У Санты произнести получилось спокойно, но куда тише и куда менее самоуверенно, чем говорила Альбина.
Щетинская сделала два шага в сторону двери, но выйти не смогла бы, потому что Примерова сделала три – придержала ручку, снова посмотрела, вздернув бровь…
– Придется, умница. Придется…
И как-то сразу стало понятно: выбор у Санты невелик. Действительно придется. Не уши же затыкать. И в рукопашную тоже не пойдешь.
Весь сюр в том, что стыдно…
Но не перед Примеровой, а почему-то перед Черновым.
– Я раз тебя предупрежу, а уж ты сама решай…
Альбина произнесла, глядя на Щетинскую откровенно враждебно. Глаза-щелочки испепеляли. С искусственно полных губ слова срывались отсрыми лезвиями:
– О Чернове забыла. Если не хочешь, чтобы я по всему миру пустила огромную кучу сплетен о том, как маленькая доченька Щетинского заделалась в шалавы – забыла.
– Что вы несете…
Санта нахмурилась, Альбина отреагировала усмешкой.
– А я отчаянная, Санта. Я – отчаянная. А ты – опасная. Я повидала не одну такую милашку. А мне слишком важен Чернов, чтобы я отдала его вот такой… Щетинская... Так что зубы спрятала. Язык за зубами держишь. И богу молишься, чтобы у него к тебе быстрее прошло…

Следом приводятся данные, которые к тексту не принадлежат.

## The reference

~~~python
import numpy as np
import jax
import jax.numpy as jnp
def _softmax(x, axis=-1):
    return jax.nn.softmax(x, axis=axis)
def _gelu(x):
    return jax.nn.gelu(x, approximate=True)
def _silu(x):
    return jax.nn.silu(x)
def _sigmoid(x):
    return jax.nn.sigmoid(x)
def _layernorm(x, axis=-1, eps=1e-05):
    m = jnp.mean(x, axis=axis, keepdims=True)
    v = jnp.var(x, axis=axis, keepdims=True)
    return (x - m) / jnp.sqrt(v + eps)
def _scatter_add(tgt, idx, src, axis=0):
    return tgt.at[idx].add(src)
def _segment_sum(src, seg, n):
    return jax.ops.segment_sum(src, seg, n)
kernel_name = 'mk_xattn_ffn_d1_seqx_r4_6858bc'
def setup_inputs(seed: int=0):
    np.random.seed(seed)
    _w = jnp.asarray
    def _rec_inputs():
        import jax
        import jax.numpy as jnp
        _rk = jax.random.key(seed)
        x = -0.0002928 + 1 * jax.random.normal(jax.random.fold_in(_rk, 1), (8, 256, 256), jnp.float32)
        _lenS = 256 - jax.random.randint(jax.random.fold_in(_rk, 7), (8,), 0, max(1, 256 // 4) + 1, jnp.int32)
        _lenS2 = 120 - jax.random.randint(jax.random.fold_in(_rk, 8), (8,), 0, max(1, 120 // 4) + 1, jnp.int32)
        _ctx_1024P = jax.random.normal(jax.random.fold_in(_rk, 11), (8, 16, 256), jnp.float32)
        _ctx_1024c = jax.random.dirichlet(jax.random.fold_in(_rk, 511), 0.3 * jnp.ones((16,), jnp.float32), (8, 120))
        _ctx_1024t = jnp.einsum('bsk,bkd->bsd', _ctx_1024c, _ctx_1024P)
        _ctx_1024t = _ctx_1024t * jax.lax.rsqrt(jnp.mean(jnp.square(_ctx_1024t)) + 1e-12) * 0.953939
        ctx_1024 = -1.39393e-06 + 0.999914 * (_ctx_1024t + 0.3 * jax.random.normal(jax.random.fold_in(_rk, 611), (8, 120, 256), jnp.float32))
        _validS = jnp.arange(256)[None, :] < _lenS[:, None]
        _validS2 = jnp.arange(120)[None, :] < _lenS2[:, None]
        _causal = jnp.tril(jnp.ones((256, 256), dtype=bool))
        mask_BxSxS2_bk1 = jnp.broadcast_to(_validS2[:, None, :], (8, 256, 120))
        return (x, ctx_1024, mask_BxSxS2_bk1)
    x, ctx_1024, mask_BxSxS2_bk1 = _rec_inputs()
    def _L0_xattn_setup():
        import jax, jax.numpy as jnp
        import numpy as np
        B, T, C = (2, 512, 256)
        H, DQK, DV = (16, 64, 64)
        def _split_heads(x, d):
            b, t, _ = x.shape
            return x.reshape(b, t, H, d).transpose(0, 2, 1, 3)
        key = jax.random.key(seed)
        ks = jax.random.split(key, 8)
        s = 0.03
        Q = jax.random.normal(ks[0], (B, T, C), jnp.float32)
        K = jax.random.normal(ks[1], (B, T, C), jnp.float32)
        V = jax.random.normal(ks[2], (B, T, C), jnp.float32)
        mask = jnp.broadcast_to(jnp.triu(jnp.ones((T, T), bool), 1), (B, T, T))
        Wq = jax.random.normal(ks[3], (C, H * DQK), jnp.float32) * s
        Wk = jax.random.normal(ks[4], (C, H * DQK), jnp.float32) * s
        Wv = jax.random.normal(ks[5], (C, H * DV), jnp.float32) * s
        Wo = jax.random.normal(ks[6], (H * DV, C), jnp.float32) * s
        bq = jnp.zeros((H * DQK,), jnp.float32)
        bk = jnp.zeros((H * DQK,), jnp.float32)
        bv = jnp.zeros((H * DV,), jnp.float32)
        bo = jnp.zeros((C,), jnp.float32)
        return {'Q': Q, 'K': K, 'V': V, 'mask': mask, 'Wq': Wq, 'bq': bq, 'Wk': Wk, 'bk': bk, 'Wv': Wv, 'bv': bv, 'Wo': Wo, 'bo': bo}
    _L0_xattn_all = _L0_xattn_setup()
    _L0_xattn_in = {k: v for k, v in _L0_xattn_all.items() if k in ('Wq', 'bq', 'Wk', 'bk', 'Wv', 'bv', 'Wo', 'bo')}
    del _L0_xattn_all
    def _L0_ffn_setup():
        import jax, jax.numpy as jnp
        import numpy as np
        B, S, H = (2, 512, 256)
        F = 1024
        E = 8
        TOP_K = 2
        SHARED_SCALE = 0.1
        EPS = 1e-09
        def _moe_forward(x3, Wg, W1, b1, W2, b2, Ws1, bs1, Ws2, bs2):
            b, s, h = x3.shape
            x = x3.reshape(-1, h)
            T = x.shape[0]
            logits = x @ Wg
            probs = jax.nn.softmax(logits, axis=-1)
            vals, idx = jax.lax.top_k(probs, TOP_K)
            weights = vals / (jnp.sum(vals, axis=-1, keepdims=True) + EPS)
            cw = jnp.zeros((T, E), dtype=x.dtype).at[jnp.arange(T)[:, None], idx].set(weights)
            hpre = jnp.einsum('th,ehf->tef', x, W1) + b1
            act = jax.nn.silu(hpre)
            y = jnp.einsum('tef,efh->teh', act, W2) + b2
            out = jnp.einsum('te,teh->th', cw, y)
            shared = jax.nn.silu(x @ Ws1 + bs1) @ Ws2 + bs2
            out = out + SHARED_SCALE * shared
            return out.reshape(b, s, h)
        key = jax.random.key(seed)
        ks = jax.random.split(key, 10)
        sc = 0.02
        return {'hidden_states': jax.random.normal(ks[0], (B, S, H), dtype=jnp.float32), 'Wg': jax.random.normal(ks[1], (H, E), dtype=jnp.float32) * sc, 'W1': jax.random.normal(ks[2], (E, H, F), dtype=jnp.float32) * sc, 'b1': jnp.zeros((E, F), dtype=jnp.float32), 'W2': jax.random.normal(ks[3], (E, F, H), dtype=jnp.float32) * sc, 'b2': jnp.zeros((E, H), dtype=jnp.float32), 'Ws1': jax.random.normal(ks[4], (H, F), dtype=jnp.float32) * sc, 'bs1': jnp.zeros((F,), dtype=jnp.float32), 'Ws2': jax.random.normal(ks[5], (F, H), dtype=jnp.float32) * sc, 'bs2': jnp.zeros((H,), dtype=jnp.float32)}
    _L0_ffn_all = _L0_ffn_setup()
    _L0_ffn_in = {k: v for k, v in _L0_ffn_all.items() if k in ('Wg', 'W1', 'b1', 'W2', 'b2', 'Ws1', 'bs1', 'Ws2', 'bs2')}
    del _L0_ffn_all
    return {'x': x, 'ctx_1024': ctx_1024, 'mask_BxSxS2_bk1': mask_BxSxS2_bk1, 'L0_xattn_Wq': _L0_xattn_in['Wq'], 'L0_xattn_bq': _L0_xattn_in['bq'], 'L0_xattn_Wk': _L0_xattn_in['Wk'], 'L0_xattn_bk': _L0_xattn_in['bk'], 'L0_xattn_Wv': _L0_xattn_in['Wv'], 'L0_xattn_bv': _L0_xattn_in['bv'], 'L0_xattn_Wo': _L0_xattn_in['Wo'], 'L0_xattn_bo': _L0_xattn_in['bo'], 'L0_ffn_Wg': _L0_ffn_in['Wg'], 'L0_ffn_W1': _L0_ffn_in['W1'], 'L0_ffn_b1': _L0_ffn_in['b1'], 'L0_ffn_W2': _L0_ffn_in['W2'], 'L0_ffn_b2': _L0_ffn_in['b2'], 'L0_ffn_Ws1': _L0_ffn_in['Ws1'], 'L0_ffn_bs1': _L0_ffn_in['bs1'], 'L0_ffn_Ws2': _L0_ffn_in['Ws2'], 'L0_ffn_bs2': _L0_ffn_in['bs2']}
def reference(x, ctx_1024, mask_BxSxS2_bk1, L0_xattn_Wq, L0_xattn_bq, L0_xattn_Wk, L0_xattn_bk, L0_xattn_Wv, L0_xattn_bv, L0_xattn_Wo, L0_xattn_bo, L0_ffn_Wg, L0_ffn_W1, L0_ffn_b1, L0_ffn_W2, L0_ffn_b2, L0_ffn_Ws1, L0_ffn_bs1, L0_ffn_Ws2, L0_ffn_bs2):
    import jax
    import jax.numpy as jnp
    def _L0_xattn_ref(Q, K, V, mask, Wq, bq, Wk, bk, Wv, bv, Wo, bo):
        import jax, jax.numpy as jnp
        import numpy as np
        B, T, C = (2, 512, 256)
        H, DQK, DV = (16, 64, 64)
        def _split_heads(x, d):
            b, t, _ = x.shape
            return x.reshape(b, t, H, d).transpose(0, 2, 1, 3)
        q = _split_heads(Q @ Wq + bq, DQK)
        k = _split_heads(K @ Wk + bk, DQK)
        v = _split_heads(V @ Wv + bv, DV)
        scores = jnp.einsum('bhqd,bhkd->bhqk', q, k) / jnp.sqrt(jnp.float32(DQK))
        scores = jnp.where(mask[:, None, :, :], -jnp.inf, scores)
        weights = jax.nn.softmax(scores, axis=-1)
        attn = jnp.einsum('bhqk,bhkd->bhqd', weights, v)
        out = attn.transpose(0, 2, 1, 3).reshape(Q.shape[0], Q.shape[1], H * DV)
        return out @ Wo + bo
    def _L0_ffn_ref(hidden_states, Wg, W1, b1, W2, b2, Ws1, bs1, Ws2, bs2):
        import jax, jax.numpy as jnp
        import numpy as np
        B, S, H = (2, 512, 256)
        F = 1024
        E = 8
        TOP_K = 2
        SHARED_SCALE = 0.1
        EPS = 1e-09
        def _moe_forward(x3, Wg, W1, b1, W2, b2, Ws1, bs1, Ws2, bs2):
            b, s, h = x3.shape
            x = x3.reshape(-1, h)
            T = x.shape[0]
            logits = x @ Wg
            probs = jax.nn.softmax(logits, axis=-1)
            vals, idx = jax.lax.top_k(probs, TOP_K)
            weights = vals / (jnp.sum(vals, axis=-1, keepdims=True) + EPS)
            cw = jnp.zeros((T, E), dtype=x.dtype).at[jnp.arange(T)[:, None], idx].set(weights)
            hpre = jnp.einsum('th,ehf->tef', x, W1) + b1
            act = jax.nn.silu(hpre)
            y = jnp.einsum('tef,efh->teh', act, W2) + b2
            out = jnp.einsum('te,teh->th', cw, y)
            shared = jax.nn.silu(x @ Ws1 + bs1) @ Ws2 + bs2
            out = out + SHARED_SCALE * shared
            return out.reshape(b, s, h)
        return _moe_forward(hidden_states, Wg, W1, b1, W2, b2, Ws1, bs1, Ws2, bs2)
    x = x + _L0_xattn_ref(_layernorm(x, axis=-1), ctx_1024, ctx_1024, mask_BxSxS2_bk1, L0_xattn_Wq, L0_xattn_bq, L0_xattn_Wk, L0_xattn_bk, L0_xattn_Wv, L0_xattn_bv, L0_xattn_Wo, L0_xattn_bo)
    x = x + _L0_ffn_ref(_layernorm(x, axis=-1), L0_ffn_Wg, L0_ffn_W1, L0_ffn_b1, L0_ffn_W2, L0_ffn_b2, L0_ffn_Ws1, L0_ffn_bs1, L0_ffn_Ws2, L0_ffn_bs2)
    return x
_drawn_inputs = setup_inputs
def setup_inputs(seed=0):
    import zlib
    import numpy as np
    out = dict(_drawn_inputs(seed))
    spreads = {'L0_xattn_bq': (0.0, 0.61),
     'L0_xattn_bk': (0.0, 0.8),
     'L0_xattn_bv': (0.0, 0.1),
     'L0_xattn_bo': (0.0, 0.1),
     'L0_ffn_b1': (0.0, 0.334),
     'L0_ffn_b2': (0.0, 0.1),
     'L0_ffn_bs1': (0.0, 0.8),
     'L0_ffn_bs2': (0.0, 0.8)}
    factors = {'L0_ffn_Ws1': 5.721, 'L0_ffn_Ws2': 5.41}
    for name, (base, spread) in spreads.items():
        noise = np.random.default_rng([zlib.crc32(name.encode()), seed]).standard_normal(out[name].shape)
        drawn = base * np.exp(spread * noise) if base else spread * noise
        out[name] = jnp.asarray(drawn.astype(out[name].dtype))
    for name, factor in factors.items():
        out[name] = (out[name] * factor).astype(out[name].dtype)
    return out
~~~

Требования звучали унизительно. Будь Санта хотя бы немного Альбиной – та уже была бы послана нахрен. И скорее всего вцепилась бы в волосы. Но Санта – это Санта.
– А если нет? – и её смелость всегда чуть проигрывает другим.
Вопрос повис в воздухе. Альбина, наверное, в принципе никакого ответа не ожидала. На этот отреагировала не сразу. Почти потухшая усмешка снова заиграла. Взгляд стал ещё острей…
– Ты не представляешь, сколько интересного я знаю о тебе, о твоем отце, о твоей матери, о вашей прекрасной семье, умница… Ты хочешь, чтобы их тоже полоскали? Бояться хочешь, не понимать, что где всплывет и почему на тебя так смотреть будут? Не связывайся со мной, Санта. Дорого обойдется.
Из-за слов Альбины стало в сто раз гаже. Вспомнилось, как они с мамой после смерти отца готовы были на всё, лишь бы память его не порочили…
Просто потому, что с тех пор у них в принципе нет ничего важнее в жизни, чем память мужа и отца.
– Откуда вы можете хоть что-то знать обо мне или моей семье… Что вы можете знать…
Санта даже не спрашивала, потому что и сама понимала, каким будет ответ. Что он ударит болезненнее любых пустых оскорблений обиженной женщины. Потому что будто бы мужской рукой. Той, которая так нежно гладила.